The human race must look to outer space within the next century or it will become extinct, Professor Stephen Hawking has warned. The renowned astrophysicist said he fears mankind is in great danger and its future "must be in space" if it is to survive.

In an interview he said threats to the existence of the human race such as war, resource depletion and overpopulation meant it was at its greater risk ever. Although a long advocate of colonising space in order to continue man's reign, this is his direst warning to date.

"It will be difficult enough to avoid disaster in the next hundred years, let alone the next thousand or million," he told the website Big Think. "Our only chance of long-term survival is not to remain inward looking on planet Earth but to spread out into space. We have made remarkable progress in the last hundred years. But if we want to continue beyond the next hundred years, our future is in space. That is why I'm in favour of manned, or should I say 'personed', space flight."

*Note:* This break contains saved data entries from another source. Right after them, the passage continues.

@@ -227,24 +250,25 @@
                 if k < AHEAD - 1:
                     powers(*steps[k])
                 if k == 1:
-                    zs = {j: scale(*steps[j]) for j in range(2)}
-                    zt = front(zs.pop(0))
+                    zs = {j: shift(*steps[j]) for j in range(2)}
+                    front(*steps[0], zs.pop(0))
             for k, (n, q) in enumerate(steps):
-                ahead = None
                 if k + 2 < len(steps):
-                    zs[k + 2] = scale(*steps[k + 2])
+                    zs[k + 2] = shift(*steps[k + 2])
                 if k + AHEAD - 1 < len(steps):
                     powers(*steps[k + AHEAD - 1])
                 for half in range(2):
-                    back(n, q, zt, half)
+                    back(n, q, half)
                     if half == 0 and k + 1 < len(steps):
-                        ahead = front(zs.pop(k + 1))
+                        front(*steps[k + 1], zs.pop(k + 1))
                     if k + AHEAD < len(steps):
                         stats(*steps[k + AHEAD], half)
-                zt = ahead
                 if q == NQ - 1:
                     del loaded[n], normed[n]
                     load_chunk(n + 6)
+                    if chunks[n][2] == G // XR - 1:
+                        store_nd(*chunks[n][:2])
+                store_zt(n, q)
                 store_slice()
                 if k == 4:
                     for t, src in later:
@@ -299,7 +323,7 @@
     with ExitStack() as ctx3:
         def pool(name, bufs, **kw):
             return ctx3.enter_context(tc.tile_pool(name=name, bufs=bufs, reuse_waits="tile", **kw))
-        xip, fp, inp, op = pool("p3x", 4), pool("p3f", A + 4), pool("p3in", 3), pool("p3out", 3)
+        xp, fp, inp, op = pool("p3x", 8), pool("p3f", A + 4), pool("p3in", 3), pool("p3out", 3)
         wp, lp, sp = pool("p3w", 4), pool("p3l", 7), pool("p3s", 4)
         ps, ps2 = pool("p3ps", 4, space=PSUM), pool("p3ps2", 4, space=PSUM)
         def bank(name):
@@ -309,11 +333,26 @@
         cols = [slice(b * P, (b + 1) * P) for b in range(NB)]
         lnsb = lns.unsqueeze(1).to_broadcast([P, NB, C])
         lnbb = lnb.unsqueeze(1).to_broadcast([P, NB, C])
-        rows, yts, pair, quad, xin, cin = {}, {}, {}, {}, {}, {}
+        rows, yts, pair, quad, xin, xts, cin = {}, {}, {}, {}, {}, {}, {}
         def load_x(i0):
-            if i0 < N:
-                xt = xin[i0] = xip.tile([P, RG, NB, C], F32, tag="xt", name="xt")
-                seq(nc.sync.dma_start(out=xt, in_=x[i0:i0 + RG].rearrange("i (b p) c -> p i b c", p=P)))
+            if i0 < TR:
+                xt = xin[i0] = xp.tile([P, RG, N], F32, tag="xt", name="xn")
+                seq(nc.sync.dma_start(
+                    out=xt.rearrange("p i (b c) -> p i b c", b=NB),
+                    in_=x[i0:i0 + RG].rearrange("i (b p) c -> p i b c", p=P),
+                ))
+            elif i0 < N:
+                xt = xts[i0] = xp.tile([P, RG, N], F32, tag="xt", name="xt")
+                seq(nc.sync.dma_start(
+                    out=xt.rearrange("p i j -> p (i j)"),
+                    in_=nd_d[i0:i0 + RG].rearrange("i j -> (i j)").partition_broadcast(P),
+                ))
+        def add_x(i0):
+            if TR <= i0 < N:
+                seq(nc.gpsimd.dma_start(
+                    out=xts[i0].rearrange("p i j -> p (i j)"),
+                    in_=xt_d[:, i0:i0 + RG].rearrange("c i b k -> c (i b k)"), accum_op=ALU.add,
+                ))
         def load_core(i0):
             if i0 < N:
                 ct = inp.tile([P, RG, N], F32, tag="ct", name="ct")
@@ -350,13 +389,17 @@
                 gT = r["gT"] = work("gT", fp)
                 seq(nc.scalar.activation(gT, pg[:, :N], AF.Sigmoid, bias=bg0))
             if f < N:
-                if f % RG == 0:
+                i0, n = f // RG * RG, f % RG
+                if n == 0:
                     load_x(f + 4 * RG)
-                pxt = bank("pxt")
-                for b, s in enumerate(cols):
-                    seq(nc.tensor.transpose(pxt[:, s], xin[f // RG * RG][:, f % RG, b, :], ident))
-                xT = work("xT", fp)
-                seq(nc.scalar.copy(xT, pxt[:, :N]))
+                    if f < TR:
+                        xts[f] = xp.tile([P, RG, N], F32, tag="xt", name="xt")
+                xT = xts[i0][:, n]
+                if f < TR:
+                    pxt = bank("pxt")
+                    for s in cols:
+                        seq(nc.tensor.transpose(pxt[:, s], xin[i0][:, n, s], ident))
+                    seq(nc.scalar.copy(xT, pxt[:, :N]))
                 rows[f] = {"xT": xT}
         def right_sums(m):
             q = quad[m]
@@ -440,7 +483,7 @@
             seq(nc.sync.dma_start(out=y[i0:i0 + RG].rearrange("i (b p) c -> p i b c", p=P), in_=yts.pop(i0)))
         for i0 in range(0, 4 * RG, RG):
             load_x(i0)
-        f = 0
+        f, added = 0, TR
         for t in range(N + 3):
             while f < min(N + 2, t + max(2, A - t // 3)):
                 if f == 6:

My question is whether we will again make a mess of any future planets or stars that we invade and colonise? Or should that be more like "how long" will it take before me mess up our existence elsewhere? We may be a special species when compared to the other animals on planet earth, but we are also the only species that can't seem to co-exist with other species. We have become so greedy we destroy the very fabric of our natural surroundings so that we can no longer inhabit it as well as the other species which have probably been there a heck of a lot longer.

Taken in this light, is there any point in space exploration at all and wouldn't it be better to work on the problem that caused this need to migrate in the first place? Human greed?